Work request: Retype, word for word, every line of the records below starting at the one that contains "up by 1.2%." and ending at the one that contains "- a fair exchange"; include both of those lines and nothing more.

*** Material shown ***

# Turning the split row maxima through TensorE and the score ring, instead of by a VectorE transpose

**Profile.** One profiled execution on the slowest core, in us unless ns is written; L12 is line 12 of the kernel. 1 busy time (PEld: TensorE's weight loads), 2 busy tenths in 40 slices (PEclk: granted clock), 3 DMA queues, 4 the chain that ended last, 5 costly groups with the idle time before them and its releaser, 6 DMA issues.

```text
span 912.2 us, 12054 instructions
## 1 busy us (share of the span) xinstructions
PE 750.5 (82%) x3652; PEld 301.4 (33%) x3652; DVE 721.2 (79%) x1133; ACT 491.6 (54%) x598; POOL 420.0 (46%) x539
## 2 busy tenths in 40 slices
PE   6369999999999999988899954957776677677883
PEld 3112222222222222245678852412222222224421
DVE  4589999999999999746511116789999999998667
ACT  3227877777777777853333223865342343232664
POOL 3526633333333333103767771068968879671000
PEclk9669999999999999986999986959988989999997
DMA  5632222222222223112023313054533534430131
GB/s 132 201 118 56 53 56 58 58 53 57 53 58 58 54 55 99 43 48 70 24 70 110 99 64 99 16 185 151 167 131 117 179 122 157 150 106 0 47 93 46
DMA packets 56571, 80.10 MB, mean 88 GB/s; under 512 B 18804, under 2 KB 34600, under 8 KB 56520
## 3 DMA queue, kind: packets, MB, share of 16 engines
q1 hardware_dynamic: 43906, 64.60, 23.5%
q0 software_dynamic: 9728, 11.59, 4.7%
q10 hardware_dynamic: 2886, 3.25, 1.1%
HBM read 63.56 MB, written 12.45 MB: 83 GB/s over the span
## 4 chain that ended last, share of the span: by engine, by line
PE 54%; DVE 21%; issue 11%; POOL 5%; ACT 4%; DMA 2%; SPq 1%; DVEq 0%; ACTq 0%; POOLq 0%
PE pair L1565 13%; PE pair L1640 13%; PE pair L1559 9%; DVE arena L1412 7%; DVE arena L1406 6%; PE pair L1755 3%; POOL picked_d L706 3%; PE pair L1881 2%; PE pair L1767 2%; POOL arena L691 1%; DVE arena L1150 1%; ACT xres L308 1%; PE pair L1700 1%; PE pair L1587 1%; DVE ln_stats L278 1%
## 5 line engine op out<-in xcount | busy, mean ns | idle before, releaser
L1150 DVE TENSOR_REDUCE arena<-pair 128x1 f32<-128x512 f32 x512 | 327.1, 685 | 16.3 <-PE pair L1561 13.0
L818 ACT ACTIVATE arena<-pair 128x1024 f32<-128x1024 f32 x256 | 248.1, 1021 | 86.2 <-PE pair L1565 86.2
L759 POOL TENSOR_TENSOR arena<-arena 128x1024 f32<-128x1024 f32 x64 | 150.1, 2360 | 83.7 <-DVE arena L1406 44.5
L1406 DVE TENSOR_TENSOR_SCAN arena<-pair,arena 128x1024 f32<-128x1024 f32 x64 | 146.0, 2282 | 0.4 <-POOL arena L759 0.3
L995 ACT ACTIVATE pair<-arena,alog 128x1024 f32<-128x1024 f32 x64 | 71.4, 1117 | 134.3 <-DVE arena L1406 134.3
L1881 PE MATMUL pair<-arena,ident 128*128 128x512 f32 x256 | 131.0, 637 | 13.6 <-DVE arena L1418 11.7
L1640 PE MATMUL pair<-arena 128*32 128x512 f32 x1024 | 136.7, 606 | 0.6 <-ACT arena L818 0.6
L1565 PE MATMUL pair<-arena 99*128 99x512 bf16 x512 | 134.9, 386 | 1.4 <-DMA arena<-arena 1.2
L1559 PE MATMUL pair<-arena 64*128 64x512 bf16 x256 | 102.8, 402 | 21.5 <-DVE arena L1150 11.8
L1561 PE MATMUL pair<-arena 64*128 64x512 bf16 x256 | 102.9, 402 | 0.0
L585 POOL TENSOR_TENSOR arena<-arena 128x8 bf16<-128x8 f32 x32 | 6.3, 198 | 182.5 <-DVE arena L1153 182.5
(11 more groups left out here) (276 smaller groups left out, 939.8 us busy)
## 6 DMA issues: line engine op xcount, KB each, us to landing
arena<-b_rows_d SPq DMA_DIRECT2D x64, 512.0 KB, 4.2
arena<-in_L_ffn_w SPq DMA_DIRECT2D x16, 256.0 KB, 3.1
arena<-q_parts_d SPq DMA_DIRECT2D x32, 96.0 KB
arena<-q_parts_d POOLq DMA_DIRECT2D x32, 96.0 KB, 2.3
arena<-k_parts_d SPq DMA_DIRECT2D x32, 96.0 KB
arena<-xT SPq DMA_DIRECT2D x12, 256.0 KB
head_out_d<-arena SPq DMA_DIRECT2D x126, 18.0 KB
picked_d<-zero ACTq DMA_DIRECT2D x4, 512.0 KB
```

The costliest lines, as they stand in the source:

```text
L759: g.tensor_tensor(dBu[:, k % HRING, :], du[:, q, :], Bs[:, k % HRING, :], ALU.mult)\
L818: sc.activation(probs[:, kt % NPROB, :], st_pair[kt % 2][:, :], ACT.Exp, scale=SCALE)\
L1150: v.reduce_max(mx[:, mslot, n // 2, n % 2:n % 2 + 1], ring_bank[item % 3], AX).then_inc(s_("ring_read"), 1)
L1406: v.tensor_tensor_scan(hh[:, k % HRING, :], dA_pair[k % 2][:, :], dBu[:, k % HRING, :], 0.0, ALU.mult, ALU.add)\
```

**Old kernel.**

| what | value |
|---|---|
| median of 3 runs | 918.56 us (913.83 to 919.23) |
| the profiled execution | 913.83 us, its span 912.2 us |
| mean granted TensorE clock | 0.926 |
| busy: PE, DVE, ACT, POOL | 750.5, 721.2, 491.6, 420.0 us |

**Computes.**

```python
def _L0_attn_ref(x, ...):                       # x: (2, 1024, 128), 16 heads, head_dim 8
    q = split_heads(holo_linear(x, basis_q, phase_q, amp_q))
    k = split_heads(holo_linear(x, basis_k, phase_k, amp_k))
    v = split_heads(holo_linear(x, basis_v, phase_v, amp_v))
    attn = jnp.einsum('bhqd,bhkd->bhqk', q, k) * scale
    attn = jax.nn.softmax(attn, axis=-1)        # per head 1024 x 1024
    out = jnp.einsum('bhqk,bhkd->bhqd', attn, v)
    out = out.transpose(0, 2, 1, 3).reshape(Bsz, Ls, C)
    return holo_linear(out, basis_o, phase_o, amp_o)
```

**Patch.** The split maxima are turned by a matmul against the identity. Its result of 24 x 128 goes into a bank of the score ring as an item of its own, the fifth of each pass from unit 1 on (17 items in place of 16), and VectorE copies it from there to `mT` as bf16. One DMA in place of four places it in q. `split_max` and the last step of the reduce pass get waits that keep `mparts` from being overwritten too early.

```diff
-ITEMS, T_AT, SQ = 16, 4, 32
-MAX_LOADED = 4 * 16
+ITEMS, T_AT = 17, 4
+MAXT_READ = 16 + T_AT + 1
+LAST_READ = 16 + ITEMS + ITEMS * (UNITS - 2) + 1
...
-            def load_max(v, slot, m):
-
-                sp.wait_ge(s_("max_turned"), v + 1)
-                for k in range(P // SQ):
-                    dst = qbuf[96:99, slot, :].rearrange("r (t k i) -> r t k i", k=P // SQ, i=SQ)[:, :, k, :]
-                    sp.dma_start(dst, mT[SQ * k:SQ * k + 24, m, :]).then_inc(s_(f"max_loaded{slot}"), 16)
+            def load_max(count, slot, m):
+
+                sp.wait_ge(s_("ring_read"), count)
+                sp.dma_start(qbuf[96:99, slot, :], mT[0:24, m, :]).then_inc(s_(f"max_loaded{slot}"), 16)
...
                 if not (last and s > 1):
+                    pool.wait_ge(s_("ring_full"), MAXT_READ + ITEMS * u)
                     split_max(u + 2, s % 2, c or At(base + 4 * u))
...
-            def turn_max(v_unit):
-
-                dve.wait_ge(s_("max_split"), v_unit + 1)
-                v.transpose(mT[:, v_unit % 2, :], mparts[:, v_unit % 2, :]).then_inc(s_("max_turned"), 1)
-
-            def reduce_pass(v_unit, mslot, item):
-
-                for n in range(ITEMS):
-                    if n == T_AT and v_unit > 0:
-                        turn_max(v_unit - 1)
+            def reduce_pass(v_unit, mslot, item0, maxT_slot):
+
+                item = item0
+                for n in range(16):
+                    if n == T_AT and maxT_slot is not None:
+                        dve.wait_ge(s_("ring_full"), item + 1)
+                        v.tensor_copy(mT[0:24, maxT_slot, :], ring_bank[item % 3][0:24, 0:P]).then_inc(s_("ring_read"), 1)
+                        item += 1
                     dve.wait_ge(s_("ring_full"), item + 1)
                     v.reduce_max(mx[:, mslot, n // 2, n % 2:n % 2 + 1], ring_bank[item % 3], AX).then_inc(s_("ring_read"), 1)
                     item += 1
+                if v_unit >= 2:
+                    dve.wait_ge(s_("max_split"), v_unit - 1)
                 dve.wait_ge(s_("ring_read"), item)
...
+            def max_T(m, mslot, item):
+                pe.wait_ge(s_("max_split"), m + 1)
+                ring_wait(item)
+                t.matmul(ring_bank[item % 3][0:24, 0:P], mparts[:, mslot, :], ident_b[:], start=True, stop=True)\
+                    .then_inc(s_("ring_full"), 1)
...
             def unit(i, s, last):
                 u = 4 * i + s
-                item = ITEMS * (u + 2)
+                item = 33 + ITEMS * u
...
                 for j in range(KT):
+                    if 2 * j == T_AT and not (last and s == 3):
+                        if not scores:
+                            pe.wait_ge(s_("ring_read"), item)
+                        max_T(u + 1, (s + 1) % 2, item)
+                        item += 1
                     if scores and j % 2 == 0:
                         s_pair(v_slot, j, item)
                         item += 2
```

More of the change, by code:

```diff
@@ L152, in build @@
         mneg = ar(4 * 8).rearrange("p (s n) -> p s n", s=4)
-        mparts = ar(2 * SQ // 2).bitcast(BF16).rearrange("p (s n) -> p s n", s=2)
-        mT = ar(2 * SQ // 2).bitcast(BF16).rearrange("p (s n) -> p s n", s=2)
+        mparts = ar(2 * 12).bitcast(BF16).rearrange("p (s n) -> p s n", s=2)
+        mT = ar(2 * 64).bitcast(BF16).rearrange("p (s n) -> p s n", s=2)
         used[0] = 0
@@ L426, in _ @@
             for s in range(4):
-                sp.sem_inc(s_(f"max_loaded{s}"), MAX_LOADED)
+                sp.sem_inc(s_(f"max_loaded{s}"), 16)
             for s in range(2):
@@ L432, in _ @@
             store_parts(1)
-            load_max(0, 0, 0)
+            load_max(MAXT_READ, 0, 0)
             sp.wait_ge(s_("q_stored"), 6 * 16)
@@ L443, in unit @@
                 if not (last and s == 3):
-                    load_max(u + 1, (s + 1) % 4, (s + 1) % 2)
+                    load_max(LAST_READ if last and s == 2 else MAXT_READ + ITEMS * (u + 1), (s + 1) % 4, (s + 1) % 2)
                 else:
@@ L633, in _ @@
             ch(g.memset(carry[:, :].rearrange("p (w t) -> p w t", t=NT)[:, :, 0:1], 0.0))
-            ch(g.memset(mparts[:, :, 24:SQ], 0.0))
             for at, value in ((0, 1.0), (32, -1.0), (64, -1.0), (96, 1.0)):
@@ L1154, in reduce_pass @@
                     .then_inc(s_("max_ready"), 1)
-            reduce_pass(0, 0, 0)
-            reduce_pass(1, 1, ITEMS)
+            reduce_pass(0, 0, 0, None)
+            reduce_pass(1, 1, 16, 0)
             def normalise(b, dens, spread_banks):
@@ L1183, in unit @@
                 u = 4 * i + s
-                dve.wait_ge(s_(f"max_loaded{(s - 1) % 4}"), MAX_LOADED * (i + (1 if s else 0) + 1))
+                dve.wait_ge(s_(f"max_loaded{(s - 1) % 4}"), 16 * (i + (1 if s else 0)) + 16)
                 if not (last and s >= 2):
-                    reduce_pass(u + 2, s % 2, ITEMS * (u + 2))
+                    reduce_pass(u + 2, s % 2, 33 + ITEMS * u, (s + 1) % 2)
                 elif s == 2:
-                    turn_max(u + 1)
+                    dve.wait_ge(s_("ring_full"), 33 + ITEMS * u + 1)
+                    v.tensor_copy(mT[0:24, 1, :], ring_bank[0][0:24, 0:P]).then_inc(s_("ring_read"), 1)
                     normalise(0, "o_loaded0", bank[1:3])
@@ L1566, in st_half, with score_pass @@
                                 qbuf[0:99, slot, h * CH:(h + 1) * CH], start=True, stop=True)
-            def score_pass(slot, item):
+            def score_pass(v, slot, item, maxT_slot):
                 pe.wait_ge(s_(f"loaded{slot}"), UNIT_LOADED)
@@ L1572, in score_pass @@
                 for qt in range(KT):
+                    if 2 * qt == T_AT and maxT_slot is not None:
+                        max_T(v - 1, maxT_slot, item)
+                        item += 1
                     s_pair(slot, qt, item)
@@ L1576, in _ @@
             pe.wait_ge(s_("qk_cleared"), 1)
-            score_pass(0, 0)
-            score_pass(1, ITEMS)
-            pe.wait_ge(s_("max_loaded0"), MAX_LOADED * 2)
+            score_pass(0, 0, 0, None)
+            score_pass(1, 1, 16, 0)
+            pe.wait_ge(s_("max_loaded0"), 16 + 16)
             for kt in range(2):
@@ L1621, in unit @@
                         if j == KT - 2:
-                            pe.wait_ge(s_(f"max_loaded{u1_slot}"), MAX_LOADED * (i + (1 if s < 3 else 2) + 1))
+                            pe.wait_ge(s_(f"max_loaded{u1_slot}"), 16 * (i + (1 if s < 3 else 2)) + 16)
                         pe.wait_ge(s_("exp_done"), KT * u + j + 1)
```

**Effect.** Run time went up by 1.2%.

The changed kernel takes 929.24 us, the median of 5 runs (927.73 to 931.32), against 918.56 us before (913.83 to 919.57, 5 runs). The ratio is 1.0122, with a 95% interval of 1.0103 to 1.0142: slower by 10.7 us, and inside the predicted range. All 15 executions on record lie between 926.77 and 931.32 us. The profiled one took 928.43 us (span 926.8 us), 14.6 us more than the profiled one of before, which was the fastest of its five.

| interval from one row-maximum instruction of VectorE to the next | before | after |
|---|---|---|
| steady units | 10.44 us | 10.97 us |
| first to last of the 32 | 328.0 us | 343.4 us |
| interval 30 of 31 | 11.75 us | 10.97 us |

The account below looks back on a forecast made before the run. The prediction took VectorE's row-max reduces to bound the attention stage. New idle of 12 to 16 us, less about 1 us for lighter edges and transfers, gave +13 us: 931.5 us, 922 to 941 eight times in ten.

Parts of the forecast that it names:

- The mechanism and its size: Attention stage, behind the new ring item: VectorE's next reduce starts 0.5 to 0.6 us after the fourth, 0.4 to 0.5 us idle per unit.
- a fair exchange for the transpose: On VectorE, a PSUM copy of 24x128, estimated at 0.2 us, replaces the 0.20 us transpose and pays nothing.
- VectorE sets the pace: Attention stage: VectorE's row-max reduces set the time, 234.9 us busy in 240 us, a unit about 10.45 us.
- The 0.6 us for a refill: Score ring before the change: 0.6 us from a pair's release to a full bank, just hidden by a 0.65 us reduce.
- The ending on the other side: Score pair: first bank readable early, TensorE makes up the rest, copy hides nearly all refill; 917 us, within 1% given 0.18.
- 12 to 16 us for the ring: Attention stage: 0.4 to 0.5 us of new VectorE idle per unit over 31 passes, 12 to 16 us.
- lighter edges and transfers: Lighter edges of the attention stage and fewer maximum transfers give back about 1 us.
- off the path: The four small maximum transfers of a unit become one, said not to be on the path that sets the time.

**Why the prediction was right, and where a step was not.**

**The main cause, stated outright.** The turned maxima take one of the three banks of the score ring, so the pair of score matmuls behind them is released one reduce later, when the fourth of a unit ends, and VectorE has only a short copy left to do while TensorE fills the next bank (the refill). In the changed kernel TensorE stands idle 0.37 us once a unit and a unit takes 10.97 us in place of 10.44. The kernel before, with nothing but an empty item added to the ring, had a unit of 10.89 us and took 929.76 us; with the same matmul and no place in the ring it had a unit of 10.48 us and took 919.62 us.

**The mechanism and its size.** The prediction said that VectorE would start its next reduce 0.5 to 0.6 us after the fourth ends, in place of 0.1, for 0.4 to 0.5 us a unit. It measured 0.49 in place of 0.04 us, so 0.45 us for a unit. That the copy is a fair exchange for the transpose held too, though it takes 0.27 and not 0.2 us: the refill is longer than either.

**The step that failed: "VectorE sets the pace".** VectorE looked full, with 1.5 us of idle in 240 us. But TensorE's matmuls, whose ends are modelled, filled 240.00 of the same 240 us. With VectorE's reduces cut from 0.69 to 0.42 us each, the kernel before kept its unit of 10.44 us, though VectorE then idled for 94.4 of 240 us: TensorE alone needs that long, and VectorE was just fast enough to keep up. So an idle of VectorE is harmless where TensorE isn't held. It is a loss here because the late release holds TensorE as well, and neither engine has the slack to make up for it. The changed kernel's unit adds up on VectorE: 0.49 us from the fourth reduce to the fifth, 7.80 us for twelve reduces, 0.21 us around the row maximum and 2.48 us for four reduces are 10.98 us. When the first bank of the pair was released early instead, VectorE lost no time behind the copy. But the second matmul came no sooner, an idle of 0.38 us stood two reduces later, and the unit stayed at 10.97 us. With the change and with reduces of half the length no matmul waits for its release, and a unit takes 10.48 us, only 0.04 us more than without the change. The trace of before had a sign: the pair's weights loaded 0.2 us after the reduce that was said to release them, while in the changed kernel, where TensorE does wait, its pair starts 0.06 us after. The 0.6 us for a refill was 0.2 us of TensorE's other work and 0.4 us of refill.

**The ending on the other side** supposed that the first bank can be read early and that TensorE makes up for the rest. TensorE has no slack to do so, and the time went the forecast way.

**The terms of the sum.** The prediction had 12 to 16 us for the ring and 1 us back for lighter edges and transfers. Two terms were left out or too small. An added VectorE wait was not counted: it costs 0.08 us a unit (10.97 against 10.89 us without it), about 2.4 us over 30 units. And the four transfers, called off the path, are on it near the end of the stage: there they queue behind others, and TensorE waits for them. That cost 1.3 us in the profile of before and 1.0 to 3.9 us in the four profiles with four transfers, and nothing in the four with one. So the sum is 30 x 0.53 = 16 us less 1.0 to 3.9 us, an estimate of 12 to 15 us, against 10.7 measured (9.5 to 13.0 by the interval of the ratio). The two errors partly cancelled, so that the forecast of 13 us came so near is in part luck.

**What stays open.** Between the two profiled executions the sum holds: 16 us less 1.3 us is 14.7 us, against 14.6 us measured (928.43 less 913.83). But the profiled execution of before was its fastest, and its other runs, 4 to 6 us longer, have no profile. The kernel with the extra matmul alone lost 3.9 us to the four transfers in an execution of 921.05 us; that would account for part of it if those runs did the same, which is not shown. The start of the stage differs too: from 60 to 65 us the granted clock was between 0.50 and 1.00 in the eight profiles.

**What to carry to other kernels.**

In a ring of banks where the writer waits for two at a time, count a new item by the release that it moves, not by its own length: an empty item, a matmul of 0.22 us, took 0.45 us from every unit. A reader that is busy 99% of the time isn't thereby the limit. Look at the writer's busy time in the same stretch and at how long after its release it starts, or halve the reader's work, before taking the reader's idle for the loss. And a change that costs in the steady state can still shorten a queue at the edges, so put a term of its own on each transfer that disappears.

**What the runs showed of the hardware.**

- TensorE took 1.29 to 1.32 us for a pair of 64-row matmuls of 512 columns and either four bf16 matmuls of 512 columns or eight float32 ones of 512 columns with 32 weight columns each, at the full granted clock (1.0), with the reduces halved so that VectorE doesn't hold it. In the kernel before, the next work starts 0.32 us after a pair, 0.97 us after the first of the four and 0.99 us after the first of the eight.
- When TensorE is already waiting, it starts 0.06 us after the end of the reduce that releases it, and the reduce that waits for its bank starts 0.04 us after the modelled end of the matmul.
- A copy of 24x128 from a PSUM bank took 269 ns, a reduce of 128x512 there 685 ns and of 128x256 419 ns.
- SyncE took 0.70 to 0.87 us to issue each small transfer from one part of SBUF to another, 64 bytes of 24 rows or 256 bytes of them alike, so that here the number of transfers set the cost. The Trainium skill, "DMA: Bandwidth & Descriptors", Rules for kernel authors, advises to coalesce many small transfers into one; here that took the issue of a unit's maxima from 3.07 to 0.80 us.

*** End of Material shown ***

Written response:
**Effect.** Run time went up by 1.2%.

The changed kernel takes 929.24 us, the median of 5 runs (927.73 to 931.32), against 918.56 us before (913.83 to 919.57, 5 runs). The ratio is 1.0122, with a 95% interval of 1.0103 to 1.0142: slower by 10.7 us, and inside the predicted range. All 15 executions on record lie between 926.77 and 931.32 us. The profiled one took 928.43 us (span 926.8 us), 14.6 us more than the profiled one of before, which was the fastest of its five.

| interval from one row-maximum instruction of VectorE to the next | before | after |
|---|---|---|
| steady units | 10.44 us | 10.97 us |
| first to last of the 32 | 328.0 us | 343.4 us |
| interval 30 of 31 | 11.75 us | 10.97 us |

The account below looks back on a forecast made before the run. The prediction took VectorE's row-max reduces to bound the attention stage. New idle of 12 to 16 us, less about 1 us for lighter edges and transfers, gave +13 us: 931.5 us, 922 to 941 eight times in ten.

Parts of the forecast that it names:

- The mechanism and its size: Attention stage, behind the new ring item: VectorE's next reduce starts 0.5 to 0.6 us after the fourth, 0.4 to 0.5 us idle per unit.
- a fair exchange for the transpose: On VectorE, a PSUM copy of 24x128, estimated at 0.2 us, replaces the 0.20 us transpose and pays nothing.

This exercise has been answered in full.